──────── Data for the task

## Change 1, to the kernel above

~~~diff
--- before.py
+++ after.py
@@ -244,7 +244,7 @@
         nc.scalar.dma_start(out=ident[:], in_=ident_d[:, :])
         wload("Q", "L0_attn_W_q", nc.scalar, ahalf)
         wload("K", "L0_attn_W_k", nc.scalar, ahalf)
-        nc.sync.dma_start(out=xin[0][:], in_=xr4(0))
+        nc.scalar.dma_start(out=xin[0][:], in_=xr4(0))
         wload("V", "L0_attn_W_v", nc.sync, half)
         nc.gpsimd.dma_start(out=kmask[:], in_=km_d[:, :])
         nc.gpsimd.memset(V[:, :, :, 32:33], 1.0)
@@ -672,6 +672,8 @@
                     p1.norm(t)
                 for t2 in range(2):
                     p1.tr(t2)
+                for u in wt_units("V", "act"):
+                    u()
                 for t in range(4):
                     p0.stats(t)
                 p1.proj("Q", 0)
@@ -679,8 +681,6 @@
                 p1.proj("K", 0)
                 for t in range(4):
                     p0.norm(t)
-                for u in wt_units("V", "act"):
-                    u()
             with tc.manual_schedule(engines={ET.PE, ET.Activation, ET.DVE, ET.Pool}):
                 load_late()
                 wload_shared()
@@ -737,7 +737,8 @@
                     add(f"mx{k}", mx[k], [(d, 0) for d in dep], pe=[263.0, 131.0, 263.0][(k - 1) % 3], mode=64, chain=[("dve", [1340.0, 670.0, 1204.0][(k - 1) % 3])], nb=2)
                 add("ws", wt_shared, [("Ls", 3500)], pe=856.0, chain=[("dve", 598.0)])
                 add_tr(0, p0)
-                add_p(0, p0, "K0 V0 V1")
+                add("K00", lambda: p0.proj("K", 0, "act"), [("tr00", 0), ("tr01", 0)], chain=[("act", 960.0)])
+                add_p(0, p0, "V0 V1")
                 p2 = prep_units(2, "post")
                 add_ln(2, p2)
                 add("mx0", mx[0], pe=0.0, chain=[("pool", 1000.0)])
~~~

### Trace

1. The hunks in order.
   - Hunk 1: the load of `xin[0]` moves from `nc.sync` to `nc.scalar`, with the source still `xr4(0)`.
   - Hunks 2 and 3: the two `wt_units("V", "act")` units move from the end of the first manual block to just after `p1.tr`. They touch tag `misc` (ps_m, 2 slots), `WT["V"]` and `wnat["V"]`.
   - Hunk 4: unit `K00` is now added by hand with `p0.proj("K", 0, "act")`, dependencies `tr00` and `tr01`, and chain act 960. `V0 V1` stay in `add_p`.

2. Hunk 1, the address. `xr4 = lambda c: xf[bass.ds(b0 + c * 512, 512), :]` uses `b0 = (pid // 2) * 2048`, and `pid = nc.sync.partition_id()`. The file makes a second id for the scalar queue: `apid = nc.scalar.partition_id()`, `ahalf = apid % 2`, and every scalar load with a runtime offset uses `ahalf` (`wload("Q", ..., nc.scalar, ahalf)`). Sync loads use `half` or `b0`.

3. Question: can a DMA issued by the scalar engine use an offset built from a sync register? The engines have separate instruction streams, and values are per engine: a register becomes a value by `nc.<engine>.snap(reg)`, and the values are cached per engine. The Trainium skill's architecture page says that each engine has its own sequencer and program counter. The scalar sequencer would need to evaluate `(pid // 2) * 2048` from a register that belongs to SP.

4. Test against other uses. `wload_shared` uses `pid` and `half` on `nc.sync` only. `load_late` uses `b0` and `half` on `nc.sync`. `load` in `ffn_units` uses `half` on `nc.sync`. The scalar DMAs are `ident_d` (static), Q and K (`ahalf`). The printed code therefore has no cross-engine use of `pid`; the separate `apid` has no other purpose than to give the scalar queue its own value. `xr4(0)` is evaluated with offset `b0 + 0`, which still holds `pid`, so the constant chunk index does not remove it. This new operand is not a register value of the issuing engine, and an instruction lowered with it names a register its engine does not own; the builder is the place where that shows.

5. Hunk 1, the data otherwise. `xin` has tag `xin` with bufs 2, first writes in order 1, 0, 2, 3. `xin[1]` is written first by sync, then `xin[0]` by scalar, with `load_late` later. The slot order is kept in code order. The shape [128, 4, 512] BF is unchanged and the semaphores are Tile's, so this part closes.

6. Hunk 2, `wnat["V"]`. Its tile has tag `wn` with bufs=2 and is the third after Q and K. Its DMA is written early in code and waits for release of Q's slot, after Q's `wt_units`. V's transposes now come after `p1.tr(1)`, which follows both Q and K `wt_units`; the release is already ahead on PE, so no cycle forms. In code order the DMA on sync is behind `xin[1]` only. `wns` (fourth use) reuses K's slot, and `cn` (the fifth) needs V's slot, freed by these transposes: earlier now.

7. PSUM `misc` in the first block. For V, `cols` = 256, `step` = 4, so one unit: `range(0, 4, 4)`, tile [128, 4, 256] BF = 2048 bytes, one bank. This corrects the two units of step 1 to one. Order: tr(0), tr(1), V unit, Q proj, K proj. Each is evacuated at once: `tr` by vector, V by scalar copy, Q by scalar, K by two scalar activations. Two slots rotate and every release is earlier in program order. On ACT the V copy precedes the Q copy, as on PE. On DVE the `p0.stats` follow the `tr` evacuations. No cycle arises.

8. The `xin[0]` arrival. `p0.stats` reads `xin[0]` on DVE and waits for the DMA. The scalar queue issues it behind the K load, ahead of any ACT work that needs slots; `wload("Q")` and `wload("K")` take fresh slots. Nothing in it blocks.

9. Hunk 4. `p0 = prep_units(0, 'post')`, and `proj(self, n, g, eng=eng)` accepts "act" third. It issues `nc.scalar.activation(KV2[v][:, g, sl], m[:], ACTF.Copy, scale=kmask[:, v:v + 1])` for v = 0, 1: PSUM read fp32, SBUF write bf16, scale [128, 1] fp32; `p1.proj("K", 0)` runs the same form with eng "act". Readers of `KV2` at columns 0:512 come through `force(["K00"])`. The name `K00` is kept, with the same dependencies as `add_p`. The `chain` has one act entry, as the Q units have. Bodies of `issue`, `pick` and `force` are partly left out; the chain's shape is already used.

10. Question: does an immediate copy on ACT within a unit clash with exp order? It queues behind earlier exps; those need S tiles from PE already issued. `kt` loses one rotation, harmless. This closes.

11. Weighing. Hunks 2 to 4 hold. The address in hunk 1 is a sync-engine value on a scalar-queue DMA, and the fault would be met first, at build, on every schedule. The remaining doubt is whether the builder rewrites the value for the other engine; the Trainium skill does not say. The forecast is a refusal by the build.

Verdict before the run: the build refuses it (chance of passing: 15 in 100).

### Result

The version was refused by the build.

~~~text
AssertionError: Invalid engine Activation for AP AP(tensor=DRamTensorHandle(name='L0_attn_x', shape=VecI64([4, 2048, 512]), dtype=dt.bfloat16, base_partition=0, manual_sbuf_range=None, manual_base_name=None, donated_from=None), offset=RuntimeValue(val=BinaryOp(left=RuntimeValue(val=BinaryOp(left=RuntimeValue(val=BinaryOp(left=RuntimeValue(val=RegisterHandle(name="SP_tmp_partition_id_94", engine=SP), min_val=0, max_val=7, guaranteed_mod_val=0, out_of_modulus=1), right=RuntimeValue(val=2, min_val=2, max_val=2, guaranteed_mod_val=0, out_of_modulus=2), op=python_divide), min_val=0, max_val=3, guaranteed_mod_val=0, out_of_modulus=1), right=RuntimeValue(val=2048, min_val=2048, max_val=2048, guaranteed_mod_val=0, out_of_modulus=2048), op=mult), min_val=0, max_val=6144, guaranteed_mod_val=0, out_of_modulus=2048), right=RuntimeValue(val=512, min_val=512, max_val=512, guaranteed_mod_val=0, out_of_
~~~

────────────────

Task to complete: Referring to the material above, set down exactly the lines between the line with "--- before.py" and the line with "wload_shared()", inclusive, and no other lines.

Answer for this exercise:
--- before.py
+++ after.py
@@ -244,7 +244,7 @@
         nc.scalar.dma_start(out=ident[:], in_=ident_d[:, :])
         wload("Q", "L0_attn_W_q", nc.scalar, ahalf)
         wload("K", "L0_attn_W_k", nc.scalar, ahalf)
-        nc.sync.dma_start(out=xin[0][:], in_=xr4(0))
+        nc.scalar.dma_start(out=xin[0][:], in_=xr4(0))
         wload("V", "L0_attn_W_v", nc.sync, half)
         nc.gpsimd.dma_start(out=kmask[:], in_=km_d[:, :])
         nc.gpsimd.memset(V[:, :, :, 32:33], 1.0)
@@ -672,6 +672,8 @@
                     p1.norm(t)
                 for t2 in range(2):
                     p1.tr(t2)
+                for u in wt_units("V", "act"):
+                    u()
                 for t in range(4):
                     p0.stats(t)
                 p1.proj("Q", 0)
@@ -679,8 +681,6 @@
                 p1.proj("K", 0)
                 for t in range(4):
                     p0.norm(t)
-                for u in wt_units("V", "act"):
-                    u()
             with tc.manual_schedule(engines={ET.PE, ET.Activation, ET.DVE, ET.Pool}):
                 load_late()
                 wload_shared()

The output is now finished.